We’ve lived so long under the spell of hierarchy—from god-kings to feudal lords to party bosses—that only recently have we awakened to see not only that “regular” citizens have the capacity for self-governance, but that without their engagement our huge global crises cannot be addressed. The changes needed for human society simply to survive, let alone thrive, are so profound that the only way we will move toward them is if we ourselves, regular citizens, feel meaningful ownership of solutions through direct engagement. Our problems are too big, interrelated, and pervasive to yield to directives from on high.
—Frances Moore Lappé, excerpt from Time for Progressives to Grow Up

Friday, August 17, 2012

South Africa Police Say They Killed 34 Miners

Click here to access article by Thomas Phakane and Michelle Fault from Huffington Post

This is one of a very few pieces online that provides anything like an objective report. All mainstream news reports frame the event as police defending themselves. Of course, this is the typical way that the media of the One Percent portray all clashes between the 99 Percent and themselves and/or their enforcers.

Some accurate reports covering other aspects of this incident are from World War 4 Report entitled "South Africa: paranoid politics of platinum mine massacre" and from CounterFire entitled "South Africa: the story behind a brutal police massacre".  

Most class wars are of a non-violent type in the sense that they occur in legislative bodies and legal courts that are controlled by the One Percent.
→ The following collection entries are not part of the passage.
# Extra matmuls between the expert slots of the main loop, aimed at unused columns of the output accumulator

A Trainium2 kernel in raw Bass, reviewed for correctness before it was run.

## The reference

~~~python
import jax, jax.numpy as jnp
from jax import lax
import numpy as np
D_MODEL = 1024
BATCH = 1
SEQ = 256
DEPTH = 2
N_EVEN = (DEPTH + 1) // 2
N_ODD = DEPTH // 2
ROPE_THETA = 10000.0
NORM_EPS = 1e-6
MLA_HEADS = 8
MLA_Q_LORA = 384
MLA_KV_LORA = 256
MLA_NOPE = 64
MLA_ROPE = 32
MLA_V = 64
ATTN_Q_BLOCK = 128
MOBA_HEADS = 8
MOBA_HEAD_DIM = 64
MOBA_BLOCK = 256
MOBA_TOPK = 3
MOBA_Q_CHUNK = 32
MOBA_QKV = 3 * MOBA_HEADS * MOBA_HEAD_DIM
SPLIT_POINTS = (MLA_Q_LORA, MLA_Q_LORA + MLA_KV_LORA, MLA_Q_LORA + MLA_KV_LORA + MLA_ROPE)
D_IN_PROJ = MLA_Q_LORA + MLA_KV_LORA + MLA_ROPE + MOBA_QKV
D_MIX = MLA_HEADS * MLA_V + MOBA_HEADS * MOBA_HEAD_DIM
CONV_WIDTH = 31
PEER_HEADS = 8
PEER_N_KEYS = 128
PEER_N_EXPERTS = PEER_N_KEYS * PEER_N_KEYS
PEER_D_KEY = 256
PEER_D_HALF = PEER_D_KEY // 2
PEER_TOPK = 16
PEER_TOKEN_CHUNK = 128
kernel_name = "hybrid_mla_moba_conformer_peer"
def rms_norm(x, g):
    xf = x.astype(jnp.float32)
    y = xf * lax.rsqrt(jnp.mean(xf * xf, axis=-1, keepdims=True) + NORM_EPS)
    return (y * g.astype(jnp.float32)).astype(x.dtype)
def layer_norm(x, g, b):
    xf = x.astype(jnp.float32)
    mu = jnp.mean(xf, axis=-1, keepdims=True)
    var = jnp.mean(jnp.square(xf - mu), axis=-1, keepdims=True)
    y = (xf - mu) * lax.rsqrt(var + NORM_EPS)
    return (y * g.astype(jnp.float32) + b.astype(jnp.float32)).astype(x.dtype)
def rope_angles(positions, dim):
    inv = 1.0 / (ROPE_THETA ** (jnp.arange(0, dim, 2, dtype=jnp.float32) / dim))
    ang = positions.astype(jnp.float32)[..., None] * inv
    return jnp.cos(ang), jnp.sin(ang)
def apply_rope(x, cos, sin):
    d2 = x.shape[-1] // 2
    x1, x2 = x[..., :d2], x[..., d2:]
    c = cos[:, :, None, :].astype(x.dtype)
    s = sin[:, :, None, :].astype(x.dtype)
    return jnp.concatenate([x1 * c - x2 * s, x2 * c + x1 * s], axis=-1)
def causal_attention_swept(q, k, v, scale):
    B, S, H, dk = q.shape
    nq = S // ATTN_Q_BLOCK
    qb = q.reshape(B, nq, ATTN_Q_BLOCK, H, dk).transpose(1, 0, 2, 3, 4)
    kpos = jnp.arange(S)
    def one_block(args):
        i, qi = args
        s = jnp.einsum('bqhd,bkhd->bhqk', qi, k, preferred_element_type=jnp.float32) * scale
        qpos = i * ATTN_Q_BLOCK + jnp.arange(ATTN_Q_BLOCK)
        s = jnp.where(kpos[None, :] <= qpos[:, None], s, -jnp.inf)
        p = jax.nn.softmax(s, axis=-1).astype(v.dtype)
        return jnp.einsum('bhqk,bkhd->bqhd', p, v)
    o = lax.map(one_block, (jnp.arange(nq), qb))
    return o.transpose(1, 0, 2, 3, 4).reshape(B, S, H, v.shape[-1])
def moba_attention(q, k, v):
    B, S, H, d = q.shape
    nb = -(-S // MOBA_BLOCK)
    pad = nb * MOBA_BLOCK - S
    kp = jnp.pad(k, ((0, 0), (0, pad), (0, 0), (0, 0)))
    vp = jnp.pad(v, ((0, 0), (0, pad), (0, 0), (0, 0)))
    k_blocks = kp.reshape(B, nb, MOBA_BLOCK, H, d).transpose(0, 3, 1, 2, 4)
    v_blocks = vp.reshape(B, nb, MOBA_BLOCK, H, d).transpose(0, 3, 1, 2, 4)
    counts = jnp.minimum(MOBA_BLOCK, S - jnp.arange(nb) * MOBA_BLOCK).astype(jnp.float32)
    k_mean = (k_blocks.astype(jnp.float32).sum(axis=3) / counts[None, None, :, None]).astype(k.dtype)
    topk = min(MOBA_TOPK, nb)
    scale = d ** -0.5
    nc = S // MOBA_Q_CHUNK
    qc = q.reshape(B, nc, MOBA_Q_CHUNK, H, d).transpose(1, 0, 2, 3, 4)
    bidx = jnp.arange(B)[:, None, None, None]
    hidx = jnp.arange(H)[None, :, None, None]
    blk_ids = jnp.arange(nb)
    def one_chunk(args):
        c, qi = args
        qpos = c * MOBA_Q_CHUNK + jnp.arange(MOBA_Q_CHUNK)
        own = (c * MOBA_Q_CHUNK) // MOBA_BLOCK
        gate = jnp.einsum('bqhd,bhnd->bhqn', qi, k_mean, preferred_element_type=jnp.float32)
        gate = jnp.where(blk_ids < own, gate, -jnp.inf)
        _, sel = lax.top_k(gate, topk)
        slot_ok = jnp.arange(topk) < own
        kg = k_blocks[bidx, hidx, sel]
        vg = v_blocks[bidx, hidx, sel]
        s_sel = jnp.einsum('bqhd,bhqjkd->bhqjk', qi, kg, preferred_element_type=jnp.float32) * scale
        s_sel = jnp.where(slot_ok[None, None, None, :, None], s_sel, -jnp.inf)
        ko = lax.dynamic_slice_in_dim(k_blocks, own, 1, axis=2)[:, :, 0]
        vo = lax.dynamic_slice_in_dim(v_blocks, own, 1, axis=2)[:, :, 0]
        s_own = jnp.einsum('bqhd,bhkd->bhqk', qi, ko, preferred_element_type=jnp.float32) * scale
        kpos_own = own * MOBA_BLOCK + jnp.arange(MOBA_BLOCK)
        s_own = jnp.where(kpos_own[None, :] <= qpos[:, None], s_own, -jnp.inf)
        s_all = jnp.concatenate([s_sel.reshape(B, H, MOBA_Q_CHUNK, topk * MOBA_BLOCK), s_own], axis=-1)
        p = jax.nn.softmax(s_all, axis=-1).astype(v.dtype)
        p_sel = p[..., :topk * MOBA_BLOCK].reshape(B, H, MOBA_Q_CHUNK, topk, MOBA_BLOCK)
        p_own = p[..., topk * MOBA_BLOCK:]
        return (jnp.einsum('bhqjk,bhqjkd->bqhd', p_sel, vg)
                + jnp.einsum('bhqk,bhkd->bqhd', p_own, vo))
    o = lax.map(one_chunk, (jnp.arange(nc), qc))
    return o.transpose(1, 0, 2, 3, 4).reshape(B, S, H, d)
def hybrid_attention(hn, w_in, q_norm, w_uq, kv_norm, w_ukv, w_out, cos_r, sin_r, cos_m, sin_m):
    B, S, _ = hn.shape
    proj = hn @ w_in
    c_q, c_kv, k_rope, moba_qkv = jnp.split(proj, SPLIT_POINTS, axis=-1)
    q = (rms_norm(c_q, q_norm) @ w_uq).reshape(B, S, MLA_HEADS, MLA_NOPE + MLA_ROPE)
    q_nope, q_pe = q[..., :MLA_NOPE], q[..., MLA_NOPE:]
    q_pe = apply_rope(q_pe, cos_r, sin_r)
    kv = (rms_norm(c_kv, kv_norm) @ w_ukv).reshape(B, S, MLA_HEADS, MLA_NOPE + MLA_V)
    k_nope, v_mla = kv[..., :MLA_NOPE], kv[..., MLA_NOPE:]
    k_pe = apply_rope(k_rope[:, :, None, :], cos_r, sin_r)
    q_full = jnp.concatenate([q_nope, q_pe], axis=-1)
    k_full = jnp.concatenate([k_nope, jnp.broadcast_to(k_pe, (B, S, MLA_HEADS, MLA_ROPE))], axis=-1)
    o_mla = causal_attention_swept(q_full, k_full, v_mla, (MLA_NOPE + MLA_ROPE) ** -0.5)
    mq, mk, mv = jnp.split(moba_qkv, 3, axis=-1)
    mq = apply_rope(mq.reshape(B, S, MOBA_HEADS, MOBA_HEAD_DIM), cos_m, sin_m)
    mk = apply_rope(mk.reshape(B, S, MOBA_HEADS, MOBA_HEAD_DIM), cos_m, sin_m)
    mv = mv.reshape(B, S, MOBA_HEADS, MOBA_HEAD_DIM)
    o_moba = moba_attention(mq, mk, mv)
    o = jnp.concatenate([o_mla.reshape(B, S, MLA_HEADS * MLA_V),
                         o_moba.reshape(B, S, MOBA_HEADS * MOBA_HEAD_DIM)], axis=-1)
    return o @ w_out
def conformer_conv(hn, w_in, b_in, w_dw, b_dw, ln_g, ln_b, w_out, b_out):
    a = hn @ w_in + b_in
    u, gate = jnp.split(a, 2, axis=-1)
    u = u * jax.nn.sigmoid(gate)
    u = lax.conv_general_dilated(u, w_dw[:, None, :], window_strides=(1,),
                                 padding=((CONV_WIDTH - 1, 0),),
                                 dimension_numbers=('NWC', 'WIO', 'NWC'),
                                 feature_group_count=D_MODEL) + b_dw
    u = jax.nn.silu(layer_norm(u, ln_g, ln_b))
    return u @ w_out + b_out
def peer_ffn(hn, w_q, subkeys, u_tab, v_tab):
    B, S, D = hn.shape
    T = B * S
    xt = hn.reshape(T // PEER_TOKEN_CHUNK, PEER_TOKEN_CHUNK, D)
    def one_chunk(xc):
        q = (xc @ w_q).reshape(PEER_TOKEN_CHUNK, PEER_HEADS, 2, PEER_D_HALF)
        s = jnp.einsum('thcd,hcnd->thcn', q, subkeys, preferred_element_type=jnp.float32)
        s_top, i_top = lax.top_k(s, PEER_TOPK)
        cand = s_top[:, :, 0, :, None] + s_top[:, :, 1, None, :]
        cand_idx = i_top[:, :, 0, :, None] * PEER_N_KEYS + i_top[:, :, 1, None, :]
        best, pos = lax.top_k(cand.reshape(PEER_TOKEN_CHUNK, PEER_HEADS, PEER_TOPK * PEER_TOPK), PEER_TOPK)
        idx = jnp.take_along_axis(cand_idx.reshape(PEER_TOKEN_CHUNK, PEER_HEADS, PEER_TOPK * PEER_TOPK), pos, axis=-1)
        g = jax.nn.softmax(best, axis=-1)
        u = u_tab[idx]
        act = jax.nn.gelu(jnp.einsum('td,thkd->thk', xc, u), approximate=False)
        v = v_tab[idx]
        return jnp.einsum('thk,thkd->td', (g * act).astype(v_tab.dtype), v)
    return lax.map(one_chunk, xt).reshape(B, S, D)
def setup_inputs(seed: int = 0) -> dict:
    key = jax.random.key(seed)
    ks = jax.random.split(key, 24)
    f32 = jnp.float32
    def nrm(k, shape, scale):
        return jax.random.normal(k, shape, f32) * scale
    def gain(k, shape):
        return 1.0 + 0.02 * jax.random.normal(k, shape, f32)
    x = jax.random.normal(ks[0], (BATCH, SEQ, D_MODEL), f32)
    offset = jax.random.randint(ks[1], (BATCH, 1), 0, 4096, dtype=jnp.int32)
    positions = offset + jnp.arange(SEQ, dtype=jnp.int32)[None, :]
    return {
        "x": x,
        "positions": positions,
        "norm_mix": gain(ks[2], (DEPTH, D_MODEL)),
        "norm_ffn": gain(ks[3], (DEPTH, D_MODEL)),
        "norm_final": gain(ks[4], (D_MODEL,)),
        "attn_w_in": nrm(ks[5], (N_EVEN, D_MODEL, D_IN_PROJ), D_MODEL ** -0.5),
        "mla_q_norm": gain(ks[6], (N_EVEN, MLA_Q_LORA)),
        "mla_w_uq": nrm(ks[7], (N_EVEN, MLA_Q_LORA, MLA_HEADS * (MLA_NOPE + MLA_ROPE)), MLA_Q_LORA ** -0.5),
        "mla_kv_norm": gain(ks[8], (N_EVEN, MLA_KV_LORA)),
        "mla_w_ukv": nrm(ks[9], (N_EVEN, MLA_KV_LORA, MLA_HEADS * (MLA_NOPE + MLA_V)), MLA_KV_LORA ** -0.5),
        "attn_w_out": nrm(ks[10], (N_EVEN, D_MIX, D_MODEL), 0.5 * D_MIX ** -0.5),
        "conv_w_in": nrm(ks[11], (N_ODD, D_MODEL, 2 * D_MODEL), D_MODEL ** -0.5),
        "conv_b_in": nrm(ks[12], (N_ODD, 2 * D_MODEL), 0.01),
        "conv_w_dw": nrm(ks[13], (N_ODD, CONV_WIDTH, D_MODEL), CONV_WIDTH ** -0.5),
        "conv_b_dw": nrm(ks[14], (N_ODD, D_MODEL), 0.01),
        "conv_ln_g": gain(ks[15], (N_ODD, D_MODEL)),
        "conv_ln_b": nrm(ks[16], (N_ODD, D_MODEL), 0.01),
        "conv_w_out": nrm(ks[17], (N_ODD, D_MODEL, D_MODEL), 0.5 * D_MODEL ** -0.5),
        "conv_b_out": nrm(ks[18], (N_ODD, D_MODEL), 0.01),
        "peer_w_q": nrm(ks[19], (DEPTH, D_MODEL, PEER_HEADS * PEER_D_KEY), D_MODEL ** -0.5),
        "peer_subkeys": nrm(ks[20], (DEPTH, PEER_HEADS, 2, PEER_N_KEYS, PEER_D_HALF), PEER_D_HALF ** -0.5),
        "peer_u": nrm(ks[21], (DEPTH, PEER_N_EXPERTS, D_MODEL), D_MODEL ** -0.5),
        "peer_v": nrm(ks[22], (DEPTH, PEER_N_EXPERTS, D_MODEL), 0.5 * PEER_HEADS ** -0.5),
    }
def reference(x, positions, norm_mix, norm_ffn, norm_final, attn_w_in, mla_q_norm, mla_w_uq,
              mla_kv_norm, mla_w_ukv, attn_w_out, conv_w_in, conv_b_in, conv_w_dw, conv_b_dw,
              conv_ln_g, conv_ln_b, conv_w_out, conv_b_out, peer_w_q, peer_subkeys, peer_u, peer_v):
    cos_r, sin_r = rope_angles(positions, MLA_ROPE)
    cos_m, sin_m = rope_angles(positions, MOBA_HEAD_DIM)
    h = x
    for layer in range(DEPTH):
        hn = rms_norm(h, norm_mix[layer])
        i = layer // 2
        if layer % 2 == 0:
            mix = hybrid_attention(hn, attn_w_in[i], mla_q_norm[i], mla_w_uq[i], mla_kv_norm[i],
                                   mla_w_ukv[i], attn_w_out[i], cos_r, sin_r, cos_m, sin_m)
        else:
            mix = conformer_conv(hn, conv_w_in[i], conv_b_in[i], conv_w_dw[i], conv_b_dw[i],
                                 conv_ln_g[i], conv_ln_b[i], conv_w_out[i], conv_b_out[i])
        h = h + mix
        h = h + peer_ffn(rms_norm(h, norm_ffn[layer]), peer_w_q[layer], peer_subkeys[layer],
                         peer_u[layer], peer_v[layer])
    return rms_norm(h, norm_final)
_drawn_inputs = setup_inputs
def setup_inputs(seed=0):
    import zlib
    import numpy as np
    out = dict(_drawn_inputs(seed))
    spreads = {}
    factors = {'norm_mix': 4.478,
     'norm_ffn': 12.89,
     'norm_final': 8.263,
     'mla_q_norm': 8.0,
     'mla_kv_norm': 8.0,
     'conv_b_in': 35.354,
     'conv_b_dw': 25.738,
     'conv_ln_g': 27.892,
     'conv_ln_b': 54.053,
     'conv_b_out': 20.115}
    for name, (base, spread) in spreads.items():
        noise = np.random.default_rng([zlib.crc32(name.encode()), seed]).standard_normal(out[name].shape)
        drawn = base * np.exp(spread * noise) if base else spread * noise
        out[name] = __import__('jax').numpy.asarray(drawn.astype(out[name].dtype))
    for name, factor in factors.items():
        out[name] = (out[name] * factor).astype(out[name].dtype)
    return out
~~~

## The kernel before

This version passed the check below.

However, whenever they cannot be successful by these bodies, the One Percent have no compunctions about using violence against workers to gain their wealth.

The One Percent in the US have their own history of massacres against striking workers: the 1886 Haymarket massacre, the 1892 Homestead Strike massacre, the 1894 Pullman Strike massacre, the 1897 Lattimore Massacre, the 1914 Ludlow Massacre, and the 1937 Chicago Memorial Day massacre among the most notorious.